## Problem to solve
Find the line in the entries below that contains "the two whole-half". Repeat it exactly, and every line after it through the line that contains "4. Can the shared".

## Recorded data
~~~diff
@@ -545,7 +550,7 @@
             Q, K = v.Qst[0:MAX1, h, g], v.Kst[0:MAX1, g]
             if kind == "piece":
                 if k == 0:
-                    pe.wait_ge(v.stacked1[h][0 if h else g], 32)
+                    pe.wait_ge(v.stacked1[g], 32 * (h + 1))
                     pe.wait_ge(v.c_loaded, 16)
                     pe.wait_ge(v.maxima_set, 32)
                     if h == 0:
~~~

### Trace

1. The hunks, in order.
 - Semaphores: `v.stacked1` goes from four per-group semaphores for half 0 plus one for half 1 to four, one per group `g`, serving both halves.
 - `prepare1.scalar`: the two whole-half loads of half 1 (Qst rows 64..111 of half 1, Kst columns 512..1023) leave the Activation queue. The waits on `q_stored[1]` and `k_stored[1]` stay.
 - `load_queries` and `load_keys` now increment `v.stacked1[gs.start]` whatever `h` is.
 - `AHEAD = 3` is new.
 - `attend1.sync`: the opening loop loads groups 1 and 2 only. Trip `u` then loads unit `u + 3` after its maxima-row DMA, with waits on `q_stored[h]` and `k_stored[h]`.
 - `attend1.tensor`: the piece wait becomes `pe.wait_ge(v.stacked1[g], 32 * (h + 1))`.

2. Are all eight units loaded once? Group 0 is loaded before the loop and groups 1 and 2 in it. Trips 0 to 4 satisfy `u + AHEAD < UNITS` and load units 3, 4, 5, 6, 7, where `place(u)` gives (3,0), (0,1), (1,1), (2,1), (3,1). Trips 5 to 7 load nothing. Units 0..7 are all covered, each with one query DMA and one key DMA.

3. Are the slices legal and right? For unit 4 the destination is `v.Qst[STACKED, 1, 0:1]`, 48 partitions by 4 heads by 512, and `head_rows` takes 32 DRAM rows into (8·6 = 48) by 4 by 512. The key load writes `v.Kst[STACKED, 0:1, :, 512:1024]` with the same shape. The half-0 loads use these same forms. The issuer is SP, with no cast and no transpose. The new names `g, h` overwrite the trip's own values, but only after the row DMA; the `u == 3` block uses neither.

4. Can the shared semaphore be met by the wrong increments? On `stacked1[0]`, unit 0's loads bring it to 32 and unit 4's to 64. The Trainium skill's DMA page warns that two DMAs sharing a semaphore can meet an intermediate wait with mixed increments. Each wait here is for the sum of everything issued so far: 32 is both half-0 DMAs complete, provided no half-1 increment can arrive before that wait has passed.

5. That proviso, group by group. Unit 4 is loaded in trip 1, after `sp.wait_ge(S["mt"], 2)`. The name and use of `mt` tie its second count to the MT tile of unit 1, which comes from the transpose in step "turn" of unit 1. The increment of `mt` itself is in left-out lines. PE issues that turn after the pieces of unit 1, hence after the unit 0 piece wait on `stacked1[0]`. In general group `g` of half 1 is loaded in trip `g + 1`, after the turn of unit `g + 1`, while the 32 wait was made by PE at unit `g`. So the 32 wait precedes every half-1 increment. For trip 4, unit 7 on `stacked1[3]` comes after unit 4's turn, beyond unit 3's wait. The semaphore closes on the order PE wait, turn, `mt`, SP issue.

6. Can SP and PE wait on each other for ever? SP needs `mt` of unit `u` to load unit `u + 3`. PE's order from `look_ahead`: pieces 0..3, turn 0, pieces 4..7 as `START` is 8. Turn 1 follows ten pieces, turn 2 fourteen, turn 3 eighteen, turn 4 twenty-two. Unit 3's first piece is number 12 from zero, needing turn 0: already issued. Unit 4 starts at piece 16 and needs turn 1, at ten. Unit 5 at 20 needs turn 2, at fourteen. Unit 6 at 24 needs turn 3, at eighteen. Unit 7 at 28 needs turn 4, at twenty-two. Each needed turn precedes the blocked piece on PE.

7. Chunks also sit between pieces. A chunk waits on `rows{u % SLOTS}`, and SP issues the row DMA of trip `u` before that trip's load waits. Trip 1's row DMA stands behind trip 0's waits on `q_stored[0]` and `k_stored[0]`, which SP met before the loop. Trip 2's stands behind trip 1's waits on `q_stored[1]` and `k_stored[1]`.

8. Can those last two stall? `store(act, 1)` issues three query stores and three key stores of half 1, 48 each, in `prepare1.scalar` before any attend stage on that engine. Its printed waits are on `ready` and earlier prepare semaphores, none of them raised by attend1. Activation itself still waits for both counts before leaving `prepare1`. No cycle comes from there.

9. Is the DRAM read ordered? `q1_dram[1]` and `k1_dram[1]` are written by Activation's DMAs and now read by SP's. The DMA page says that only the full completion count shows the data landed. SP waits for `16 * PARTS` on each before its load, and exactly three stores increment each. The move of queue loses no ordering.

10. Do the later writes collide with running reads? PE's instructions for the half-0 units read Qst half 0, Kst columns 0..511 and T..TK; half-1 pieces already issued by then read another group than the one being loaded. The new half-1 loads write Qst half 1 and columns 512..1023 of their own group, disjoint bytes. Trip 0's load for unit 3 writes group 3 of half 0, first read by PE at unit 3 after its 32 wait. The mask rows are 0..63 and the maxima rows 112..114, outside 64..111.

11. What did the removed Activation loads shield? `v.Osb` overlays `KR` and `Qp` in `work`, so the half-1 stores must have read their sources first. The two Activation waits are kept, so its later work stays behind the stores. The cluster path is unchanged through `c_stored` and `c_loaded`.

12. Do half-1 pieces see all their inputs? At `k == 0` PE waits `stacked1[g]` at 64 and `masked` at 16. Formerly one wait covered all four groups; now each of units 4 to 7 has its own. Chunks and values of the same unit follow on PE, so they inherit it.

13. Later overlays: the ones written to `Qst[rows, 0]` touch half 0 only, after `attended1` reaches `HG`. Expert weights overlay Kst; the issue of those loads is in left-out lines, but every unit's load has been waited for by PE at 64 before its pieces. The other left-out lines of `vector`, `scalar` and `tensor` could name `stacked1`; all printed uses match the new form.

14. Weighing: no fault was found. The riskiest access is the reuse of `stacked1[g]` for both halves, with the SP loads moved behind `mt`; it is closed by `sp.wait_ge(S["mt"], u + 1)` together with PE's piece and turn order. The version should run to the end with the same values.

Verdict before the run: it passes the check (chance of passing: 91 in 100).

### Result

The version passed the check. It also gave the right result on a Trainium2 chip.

## Your response
 - `prepare1.scalar`: the two whole-half loads of half 1 (Qst rows 64..111 of half 1, Kst columns 512..1023) leave the Activation queue. The waits on `q_stored[1]` and `k_stored[1]` stay.
 - `load_queries` and `load_keys` now increment `v.stacked1[gs.start]` whatever `h` is.
 - `AHEAD = 3` is new.
 - `attend1.sync`: the opening loop loads groups 1 and 2 only. Trip `u` then loads unit `u + 3` after its maxima-row DMA, with waits on `q_stored[h]` and `k_stored[h]`.
 - `attend1.tensor`: the piece wait becomes `pe.wait_ge(v.stacked1[g], 32 * (h + 1))`.

2. Are all eight units loaded once? Group 0 is loaded before the loop and groups 1 and 2 in it. Trips 0 to 4 satisfy `u + AHEAD < UNITS` and load units 3, 4, 5, 6, 7, where `place(u)` gives (3,0), (0,1), (1,1), (2,1), (3,1). Trips 5 to 7 load nothing. Units 0..7 are all covered, each with one query DMA and one key DMA.

3. Are the slices legal and right? For unit 4 the destination is `v.Qst[STACKED, 1, 0:1]`, 48 partitions by 4 heads by 512, and `head_rows` takes 32 DRAM rows into (8·6 = 48) by 4 by 512. The key load writes `v.Kst[STACKED, 0:1, :, 512:1024]` with the same shape. The half-0 loads use these same forms. The issuer is SP, with no cast and no transpose. The new names `g, h` overwrite the trip's own values, but only after the row DMA; the `u == 3` block uses neither.

4. Can the shared semaphore be met by the wrong increments? On `stacked1[0]`, unit 0's loads bring it to 32 and unit 4's to 64. The Trainium skill's DMA page warns that two DMAs sharing a semaphore can meet an intermediate wait with mixed increments. Each wait here is for the sum of everything issued so far: 32 is both half-0 DMAs complete, provided no half-1 increment can arrive before that wait has passed.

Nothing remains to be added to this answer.